WHAT YOU ARE ASKED TO DO -
Every line from the start of the listing below through the line that contains "to step t+1." is to be reproduced word for word.

TASK INPUT -

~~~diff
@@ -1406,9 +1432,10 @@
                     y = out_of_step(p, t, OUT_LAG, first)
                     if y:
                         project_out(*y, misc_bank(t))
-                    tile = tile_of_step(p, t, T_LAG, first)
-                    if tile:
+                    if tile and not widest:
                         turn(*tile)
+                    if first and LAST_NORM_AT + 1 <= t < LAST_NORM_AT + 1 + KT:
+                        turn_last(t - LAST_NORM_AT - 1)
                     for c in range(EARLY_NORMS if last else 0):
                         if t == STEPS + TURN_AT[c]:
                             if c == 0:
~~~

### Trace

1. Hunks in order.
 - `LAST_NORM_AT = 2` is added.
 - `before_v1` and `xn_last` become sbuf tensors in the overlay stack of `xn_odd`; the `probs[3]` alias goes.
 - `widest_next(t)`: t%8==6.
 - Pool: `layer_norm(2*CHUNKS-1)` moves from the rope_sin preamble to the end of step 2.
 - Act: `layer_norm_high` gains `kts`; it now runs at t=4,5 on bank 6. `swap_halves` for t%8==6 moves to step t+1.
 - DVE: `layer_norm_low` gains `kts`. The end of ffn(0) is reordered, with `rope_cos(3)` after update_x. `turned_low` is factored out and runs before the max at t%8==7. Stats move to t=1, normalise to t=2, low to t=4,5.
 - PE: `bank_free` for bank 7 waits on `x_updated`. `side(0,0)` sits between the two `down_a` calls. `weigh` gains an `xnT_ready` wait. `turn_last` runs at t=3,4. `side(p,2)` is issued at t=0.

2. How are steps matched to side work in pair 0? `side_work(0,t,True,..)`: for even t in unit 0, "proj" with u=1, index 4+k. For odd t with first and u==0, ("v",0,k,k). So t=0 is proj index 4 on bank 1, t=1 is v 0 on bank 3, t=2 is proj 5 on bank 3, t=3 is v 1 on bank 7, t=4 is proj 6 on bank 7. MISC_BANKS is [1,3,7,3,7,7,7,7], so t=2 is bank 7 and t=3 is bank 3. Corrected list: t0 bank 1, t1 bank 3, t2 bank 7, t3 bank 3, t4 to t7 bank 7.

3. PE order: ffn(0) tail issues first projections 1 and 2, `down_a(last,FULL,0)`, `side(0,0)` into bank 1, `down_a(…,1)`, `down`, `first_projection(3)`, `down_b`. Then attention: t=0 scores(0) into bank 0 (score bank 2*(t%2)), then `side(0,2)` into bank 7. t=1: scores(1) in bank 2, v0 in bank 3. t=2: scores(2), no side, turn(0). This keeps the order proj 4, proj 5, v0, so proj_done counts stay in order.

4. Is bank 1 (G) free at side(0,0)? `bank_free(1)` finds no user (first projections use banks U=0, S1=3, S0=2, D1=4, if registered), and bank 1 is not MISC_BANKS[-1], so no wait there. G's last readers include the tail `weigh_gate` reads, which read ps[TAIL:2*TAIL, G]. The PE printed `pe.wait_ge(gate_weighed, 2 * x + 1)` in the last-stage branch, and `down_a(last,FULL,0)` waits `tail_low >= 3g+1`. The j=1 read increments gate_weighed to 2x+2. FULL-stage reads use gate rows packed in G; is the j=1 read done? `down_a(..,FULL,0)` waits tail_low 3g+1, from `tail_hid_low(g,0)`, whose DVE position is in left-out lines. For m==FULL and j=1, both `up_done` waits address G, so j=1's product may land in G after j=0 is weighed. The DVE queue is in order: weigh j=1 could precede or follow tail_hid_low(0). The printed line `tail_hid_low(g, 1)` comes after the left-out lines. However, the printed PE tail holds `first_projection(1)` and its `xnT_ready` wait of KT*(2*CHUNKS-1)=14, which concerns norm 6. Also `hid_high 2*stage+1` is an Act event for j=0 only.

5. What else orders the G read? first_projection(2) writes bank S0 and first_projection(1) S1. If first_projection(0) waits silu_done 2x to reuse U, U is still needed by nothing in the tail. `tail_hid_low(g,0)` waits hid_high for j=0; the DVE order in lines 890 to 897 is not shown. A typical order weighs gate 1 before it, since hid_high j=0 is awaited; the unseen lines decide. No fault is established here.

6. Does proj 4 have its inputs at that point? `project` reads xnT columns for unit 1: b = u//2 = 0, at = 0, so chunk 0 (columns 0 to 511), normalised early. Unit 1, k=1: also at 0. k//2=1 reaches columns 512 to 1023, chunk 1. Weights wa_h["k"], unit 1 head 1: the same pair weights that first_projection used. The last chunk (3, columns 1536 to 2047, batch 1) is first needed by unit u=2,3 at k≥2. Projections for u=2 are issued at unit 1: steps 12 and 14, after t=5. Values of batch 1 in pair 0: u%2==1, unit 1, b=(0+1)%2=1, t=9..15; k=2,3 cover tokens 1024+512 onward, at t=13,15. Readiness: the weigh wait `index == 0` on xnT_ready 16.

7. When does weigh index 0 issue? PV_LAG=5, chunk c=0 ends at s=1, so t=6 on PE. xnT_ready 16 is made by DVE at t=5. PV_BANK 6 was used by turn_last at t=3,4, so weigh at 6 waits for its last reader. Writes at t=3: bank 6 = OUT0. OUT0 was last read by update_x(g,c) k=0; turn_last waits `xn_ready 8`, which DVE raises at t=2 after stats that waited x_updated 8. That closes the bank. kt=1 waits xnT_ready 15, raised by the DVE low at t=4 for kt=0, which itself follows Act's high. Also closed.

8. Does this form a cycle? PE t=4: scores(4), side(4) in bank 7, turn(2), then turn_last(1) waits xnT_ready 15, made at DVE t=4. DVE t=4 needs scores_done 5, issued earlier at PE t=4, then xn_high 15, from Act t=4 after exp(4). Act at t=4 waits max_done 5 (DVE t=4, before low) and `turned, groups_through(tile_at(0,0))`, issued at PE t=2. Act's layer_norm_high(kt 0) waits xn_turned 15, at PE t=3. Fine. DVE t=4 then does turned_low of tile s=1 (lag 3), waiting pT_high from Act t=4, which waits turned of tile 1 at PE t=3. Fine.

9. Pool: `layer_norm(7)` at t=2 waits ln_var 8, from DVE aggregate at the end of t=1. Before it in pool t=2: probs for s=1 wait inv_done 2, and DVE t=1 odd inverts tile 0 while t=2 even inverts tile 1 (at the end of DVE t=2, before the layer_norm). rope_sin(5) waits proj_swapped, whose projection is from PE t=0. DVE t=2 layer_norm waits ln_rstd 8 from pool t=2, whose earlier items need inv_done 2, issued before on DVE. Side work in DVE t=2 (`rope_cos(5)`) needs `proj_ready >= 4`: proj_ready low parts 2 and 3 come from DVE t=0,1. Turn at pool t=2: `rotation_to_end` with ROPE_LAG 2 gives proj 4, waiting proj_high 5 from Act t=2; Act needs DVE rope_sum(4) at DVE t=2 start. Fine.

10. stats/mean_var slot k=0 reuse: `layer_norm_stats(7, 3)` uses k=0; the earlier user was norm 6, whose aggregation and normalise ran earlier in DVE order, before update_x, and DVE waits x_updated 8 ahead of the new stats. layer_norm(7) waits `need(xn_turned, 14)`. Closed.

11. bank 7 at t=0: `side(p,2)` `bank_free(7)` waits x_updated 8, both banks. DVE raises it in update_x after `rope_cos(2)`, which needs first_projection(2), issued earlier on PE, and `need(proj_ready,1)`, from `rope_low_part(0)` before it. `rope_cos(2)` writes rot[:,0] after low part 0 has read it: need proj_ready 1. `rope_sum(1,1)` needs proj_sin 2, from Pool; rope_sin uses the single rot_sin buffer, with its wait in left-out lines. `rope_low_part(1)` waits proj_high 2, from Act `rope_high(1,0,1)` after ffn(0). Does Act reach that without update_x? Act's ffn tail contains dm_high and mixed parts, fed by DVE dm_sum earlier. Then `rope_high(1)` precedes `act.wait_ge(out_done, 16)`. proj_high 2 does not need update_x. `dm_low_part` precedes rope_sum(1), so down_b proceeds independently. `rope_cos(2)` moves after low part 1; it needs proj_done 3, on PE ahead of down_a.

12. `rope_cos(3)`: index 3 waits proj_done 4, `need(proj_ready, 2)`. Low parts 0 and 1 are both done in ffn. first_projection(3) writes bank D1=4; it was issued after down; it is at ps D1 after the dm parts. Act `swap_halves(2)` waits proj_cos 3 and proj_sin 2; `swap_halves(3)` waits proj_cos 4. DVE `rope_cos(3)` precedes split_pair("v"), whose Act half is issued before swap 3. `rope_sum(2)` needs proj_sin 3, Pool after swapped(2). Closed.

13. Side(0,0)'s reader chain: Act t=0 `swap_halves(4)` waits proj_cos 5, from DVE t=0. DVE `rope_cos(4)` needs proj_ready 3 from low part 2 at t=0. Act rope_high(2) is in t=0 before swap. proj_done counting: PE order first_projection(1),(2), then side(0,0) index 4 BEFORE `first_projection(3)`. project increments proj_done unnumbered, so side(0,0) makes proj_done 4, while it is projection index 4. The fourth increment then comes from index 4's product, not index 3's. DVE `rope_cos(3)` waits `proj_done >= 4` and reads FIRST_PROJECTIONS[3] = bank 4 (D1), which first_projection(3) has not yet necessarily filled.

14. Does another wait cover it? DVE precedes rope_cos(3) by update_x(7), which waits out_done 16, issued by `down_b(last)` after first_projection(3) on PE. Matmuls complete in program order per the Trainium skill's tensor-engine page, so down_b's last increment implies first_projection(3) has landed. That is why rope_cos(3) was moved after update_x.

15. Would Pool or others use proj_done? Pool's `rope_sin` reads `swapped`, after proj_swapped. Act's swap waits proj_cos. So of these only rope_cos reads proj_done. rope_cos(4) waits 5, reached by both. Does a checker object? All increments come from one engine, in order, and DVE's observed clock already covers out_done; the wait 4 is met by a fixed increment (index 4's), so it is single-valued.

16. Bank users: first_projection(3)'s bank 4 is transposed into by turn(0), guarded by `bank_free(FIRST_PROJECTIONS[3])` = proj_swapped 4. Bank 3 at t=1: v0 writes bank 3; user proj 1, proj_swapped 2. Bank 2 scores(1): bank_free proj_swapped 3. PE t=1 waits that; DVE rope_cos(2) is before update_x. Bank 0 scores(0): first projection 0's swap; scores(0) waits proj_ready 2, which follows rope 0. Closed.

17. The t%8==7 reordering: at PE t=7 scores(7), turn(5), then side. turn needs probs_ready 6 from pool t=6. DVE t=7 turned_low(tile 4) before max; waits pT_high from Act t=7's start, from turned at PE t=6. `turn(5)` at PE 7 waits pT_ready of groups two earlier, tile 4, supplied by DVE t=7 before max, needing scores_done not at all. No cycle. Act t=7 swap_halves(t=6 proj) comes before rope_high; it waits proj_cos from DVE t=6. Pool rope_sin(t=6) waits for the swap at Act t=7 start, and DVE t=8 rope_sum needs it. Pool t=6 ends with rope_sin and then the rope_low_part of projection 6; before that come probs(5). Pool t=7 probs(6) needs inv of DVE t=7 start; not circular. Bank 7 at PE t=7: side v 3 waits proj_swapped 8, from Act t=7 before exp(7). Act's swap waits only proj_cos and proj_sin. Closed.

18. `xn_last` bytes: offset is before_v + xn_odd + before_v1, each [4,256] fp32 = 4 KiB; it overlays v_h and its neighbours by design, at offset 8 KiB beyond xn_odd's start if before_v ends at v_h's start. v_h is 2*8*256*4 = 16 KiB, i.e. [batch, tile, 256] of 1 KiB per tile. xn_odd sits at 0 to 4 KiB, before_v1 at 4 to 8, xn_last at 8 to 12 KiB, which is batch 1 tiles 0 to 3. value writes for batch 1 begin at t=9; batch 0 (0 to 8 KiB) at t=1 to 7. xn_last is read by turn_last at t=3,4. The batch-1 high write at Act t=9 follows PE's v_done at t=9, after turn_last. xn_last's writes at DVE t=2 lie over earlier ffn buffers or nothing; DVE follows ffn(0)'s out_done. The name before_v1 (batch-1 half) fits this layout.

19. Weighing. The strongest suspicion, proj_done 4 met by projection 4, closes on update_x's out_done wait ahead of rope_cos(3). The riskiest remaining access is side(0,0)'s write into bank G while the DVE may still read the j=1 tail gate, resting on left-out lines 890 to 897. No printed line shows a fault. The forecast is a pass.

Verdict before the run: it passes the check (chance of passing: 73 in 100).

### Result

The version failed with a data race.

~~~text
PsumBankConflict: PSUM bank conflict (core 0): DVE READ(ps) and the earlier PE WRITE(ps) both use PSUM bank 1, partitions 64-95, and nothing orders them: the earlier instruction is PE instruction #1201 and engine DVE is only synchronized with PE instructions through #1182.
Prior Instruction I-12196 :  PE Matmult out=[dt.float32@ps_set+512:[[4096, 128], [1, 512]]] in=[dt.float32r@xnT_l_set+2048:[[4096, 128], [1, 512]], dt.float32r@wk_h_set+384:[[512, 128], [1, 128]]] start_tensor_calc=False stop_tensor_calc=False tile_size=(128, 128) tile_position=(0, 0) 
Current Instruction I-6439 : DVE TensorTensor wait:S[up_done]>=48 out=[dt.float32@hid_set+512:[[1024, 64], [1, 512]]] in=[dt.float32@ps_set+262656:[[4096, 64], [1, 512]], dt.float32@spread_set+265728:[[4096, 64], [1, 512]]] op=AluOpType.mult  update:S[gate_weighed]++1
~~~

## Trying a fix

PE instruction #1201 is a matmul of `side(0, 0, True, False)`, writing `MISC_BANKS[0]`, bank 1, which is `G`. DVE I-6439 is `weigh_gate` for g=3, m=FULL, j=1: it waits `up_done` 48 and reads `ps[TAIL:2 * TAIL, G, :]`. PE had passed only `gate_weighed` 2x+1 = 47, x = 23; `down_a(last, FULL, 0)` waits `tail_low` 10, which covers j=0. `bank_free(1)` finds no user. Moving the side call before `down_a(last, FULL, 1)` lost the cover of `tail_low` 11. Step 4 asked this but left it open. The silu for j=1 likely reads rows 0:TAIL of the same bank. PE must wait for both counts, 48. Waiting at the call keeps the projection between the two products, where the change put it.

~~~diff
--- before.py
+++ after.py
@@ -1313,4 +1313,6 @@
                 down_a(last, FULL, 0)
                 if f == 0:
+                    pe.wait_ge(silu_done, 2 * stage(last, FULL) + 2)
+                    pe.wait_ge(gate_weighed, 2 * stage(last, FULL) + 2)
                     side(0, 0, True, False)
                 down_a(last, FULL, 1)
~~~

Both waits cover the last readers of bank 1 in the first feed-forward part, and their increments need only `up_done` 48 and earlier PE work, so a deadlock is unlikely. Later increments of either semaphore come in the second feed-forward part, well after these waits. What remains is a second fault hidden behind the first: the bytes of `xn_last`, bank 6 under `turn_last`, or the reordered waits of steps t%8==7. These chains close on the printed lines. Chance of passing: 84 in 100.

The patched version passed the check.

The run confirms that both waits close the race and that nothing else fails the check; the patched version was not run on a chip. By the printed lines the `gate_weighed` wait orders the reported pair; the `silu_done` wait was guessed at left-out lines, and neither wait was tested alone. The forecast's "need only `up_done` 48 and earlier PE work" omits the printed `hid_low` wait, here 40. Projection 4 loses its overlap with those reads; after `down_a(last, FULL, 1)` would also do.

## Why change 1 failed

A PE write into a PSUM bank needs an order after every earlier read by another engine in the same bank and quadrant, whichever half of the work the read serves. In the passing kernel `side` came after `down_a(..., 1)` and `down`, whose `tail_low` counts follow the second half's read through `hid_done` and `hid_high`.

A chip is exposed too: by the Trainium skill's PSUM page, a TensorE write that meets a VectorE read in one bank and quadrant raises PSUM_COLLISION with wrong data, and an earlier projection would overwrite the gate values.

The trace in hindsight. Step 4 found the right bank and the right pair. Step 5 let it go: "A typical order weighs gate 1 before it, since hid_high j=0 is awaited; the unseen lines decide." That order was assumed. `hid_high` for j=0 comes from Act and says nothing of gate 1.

REPLY -
~~~diff
@@ -1406,9 +1432,10 @@
                     y = out_of_step(p, t, OUT_LAG, first)
                     if y:
                         project_out(*y, misc_bank(t))
-                    tile = tile_of_step(p, t, T_LAG, first)
-                    if tile:
+                    if tile and not widest:
                         turn(*tile)
+                    if first and LAST_NORM_AT + 1 <= t < LAST_NORM_AT + 1 + KT:
+                        turn_last(t - LAST_NORM_AT - 1)
                     for c in range(EARLY_NORMS if last else 0):
                         if t == STEPS + TURN_AT[c]:
                             if c == 0:
~~~

### Trace

1. Hunks in order.
 - `LAST_NORM_AT = 2` is added.
 - `before_v1` and `xn_last` become sbuf tensors in the overlay stack of `xn_odd`; the `probs[3]` alias goes.
 - `widest_next(t)`: t%8==6.
 - Pool: `layer_norm(2*CHUNKS-1)` moves from the rope_sin preamble to the end of step 2.
 - Act: `layer_norm_high` gains `kts`; it now runs at t=4,5 on bank 6. `swap_halves` for t%8==6 moves to step t+1.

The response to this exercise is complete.